Teaching is an Engaging Exchange, not a Superficial Standardization.
BY: David Greene
Originally posted on his blog here: https://dcgmentor.wordpress.com/2014/12/31/teaching-is-an-engaging-exchange-not-a-superficial-standardization/
The best teachers are communicators. They are listeners. They can figure out in a heartbeat how to help a student who is dumbfounded, misconstruing, or misspeaking. How they accomplish that depends on the particular student. They need to know their kids and be prepared and able to use a variety of means, starting with the simple idea of careful listening. Suppose a kid speaks up in class and makes an error. Too often, teachers will, for the sake of speed, make the correction and move on.
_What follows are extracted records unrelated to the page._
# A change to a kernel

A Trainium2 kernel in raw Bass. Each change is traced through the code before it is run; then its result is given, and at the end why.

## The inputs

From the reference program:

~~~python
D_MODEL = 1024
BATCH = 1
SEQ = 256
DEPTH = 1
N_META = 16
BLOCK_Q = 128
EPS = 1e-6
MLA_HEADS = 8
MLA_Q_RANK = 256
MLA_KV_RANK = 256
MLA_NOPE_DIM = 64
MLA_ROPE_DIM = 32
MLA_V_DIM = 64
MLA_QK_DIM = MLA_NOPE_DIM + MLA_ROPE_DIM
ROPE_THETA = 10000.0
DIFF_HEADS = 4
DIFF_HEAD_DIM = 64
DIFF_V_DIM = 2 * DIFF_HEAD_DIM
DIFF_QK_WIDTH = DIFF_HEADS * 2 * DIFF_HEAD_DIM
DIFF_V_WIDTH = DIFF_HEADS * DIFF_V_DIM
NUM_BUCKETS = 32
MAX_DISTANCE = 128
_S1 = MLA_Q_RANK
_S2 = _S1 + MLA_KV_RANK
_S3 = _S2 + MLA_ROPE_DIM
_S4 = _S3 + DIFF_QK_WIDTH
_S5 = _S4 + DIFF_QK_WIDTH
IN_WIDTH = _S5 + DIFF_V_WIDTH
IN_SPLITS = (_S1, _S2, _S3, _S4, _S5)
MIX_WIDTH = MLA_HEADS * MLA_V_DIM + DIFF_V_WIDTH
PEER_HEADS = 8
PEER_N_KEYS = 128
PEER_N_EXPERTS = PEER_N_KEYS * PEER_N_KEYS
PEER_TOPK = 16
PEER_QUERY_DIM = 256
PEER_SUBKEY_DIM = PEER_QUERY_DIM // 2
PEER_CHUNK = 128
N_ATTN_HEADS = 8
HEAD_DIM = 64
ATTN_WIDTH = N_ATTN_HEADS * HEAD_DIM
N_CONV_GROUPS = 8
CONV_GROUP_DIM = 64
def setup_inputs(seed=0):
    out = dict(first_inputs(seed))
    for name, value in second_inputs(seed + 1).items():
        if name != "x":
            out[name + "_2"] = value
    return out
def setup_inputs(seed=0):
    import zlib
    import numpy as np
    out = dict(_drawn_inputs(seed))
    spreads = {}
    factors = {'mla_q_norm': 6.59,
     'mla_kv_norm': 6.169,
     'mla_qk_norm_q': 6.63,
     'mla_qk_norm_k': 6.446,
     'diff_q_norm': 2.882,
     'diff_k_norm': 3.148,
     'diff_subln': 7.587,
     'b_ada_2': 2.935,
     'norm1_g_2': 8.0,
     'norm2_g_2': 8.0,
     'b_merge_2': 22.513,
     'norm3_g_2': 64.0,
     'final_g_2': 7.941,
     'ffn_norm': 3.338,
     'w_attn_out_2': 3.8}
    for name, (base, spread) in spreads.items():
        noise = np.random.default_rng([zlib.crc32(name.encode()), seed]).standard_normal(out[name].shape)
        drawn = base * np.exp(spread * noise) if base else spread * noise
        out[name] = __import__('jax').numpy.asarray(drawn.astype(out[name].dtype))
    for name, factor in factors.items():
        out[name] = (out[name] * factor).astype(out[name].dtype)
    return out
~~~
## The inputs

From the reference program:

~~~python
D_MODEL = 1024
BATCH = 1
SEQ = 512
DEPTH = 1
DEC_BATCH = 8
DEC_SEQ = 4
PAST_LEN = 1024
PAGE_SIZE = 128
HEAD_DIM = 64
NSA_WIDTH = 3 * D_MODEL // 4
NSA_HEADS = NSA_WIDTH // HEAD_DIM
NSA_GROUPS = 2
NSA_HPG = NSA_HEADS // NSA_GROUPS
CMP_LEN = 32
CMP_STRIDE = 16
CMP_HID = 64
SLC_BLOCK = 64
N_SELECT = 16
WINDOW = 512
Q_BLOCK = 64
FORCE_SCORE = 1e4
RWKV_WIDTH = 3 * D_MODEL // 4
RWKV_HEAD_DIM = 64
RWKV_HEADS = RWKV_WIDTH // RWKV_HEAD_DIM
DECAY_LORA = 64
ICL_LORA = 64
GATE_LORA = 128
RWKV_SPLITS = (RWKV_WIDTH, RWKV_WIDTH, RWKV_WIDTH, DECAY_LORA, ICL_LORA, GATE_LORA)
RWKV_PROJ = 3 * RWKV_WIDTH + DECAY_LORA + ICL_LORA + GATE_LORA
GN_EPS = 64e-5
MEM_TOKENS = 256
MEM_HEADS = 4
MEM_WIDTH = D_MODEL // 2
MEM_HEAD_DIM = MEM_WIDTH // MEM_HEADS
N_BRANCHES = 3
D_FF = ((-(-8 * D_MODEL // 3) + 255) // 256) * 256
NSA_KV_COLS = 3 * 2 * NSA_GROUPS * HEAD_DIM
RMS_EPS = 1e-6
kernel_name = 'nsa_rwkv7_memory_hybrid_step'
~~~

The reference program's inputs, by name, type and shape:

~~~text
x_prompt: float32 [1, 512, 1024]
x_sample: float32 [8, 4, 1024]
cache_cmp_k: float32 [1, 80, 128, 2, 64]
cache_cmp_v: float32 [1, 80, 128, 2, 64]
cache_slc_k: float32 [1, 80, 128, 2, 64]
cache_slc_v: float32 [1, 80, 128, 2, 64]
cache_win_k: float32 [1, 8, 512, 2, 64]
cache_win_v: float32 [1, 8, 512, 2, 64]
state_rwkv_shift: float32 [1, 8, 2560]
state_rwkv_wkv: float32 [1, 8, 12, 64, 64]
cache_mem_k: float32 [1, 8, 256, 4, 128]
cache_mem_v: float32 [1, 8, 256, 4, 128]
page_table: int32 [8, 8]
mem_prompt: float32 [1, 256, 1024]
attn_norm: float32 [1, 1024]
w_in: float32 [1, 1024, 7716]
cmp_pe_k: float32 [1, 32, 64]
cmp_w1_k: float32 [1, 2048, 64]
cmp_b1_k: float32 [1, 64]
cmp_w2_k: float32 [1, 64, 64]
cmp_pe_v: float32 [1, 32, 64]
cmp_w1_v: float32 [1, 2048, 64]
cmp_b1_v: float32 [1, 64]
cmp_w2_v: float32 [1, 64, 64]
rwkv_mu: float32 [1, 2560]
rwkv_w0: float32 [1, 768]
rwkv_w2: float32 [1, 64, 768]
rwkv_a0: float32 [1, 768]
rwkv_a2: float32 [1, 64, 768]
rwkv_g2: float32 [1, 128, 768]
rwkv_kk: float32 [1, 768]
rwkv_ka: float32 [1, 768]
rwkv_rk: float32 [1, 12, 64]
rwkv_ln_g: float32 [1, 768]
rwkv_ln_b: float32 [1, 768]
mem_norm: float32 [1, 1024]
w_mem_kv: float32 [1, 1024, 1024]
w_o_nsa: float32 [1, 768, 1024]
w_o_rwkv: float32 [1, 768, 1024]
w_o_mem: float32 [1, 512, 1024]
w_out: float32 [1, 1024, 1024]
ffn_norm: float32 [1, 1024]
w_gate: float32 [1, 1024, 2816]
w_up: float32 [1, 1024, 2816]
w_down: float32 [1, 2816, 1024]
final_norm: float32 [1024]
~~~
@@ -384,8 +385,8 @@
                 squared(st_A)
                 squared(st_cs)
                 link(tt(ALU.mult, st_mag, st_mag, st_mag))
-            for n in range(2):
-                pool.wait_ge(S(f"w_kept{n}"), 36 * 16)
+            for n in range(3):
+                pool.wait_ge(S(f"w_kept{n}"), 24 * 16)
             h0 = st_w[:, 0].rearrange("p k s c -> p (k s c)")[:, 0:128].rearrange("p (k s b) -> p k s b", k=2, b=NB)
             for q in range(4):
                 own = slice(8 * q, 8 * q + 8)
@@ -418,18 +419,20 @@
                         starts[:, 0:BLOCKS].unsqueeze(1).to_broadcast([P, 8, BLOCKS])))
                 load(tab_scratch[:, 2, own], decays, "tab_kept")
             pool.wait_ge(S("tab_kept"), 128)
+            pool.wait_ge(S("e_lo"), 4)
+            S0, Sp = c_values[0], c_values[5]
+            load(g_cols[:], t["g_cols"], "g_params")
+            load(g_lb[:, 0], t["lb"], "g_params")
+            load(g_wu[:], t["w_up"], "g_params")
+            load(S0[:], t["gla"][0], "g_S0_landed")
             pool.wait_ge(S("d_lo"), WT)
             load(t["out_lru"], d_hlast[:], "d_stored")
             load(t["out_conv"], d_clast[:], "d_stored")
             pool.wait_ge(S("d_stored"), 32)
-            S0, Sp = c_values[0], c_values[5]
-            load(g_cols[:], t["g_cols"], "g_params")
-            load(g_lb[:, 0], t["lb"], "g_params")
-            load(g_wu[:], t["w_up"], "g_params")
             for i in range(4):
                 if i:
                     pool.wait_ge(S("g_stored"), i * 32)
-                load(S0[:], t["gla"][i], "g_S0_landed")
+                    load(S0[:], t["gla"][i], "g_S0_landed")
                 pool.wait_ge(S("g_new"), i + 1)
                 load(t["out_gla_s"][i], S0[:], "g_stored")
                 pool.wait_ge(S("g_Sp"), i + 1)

What has that done? The kid still feels dumb; the class is less likely to remember it, because they always remember less when the adult says it.
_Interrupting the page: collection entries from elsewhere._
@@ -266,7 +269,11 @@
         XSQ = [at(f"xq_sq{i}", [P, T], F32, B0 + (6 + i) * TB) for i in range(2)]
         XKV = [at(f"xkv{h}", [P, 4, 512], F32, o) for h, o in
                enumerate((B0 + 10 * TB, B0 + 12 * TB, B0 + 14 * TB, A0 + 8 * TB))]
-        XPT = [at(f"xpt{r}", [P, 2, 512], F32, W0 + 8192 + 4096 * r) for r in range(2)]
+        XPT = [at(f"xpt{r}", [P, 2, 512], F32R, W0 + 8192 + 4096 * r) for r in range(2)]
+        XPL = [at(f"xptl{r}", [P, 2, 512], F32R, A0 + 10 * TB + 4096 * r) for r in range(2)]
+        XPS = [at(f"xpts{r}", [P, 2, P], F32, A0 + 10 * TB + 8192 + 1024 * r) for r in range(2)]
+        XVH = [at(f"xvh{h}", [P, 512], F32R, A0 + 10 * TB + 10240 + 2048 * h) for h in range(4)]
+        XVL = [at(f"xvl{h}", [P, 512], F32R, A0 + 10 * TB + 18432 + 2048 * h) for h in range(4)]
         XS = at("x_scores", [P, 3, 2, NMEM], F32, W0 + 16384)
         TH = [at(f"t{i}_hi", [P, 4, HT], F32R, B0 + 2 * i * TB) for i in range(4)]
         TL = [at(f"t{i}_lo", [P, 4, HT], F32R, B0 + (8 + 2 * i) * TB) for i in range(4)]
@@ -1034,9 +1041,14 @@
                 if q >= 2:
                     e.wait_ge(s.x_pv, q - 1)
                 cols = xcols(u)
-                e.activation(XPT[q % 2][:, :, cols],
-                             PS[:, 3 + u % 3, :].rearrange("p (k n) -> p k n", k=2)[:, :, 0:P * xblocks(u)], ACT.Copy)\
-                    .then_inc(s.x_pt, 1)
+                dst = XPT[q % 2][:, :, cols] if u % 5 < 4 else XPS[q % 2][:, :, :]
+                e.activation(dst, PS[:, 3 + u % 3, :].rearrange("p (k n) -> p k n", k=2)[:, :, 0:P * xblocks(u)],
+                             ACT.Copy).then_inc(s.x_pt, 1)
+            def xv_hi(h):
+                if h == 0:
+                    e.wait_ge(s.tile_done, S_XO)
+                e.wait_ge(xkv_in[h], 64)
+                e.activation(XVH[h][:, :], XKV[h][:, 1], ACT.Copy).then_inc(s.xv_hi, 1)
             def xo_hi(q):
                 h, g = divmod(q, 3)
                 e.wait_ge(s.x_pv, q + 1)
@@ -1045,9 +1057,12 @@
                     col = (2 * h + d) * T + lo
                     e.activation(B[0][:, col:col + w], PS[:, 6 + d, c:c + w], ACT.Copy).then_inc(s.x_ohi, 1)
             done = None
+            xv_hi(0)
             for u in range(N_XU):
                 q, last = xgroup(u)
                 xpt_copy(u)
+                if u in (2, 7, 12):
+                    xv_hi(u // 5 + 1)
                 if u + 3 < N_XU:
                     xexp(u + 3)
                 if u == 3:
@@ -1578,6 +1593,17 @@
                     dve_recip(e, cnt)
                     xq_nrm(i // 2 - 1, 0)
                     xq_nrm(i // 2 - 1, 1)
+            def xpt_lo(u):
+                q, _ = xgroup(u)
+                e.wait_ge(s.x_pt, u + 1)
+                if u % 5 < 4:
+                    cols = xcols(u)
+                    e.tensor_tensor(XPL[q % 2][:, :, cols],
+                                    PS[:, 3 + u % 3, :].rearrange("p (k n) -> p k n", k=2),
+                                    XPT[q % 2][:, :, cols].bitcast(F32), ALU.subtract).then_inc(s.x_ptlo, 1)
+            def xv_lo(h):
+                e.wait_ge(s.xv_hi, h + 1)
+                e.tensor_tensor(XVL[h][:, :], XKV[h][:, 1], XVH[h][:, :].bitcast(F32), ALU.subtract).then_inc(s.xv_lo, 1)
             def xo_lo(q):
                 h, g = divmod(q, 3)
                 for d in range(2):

The best teachers know how to respond when a kid makes an error. At some point, good teachers consciously or unconsciously learn to conceptualize what they teach, and as quick as a wink, figure out how to lead this mistaken student to the promised land of “I figured it out.” A quick series of clues, hints, and probing questions follow that allow him to succeed. Consciously, we figure out how much he needs. How far away is he from the right answer? Was it just a misspoken answer? Will repeating his answer give him the “oops” moment to self-correct? Can a simple example do it? A context clue? A rule of thumb? Maybe, an obviously wrong possibility is a clue. If nothing else works…ask another kid to help. Ahh, he’s gotten it. We can quickly move on. That whole exchange may have taken thirty seconds.
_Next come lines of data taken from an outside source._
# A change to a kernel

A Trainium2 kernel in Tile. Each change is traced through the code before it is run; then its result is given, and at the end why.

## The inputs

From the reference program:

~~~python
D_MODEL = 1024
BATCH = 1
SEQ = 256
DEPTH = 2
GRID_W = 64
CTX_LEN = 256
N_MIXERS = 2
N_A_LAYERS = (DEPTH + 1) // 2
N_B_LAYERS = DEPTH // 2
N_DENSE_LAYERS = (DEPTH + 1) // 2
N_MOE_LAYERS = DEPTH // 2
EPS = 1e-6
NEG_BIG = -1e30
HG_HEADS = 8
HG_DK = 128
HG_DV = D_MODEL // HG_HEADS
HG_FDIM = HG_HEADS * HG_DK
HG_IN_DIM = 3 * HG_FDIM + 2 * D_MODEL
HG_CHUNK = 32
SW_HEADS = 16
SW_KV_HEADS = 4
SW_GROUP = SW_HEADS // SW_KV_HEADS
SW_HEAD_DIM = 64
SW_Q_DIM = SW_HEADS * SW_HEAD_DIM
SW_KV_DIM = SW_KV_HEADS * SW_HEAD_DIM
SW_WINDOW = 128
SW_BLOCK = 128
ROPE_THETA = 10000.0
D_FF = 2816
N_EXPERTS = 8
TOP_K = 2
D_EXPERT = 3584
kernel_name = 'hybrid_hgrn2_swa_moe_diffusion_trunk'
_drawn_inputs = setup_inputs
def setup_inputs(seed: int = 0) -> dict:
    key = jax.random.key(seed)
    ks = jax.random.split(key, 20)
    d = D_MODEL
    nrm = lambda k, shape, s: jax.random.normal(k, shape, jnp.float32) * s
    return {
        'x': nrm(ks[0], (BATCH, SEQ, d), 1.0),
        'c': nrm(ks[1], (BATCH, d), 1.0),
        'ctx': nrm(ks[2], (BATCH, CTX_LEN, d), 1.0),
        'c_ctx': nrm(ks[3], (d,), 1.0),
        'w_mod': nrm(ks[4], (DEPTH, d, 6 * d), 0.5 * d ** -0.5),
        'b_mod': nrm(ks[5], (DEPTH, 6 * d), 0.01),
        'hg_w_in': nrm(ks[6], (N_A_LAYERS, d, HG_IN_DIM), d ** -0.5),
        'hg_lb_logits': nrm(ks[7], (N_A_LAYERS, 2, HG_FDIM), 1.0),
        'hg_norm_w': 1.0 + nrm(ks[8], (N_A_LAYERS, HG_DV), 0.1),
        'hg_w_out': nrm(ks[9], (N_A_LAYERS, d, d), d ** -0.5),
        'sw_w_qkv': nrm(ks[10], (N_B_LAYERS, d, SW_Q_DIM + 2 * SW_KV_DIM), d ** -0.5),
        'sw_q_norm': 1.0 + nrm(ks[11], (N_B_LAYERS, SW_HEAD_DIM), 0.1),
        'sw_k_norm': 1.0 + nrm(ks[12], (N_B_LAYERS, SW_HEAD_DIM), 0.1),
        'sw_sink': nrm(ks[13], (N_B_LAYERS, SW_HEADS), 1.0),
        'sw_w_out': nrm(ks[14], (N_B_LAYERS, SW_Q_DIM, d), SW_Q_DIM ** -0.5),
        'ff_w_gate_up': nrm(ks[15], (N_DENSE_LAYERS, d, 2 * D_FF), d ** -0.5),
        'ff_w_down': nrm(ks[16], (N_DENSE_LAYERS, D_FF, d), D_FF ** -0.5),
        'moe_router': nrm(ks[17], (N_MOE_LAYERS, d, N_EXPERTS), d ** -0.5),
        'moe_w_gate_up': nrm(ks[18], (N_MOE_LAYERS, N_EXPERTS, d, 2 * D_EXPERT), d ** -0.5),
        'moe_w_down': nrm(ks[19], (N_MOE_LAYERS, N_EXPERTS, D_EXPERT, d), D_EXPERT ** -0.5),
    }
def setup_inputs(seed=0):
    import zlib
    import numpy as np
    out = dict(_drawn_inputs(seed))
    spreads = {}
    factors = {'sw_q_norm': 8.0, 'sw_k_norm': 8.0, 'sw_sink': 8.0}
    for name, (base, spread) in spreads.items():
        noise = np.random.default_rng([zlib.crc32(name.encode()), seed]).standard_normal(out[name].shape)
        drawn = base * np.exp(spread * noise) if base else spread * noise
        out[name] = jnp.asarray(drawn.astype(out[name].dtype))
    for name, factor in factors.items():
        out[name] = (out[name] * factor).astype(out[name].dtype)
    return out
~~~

Benjamin Franklin said, “Tell me, and I forget. Teach me, and I remember. Involve me, and I learn.” Students learn best by action and discussion. How much talking should a teacher do? As little as possible. Your role is a moderator, a conductor, and a facilitator. How much should the kids do? They should do as much as possible: talking and interacting with teachers less than with each other, as a full class or in groups. Students are participants. The verb is to participate. It is why participation should be a major part of grades, at least 20 percent. Don’t we meet and participate in class far more than we test or write? Therefore, isn’t it the best place to assess student understanding and knowledge? Students get that. They see participation as a behavior to be expected and rewarded.
Therein lies the rub. In the top schools in the nation (usually the wealthiest and whitest), this usually isn’t much of a controversy, unless imposed on them by bureaucrats. Students who have the elite universities as their goals are taught even in elementary school the steps of analysis and synthesis. They are taught depth more so than breadth (depending on the subject). Time for in-depth activities is built into the curricula for students of all abilities. All existed way before Common Core was ever invented.
One way ninth-grade English students in Scarsdale High School are taught Shakespeare is via a Shakespeare festival. Each class performs one scene from the play they are all learning for each other in a daylong assembly program. That takes weeks of preparation, but those actors learn Shakespeare (and perhaps an appreciation of the bard) from the inside out.
Now, compare that to the minimally proficient standards to which we are holding urban students (Black, Hispanic, the poorest immigrants) “accountable.” Their Common Core Test prepped proficiency standards do not prepare them for any elite university. These standards barely prepare them for functional literacy during a time when our nation’s economic restructuring has all but made basic working-class jobs unavailable. Those that are available barely pay a decent wage.
Is that the equity the politicians claim they want?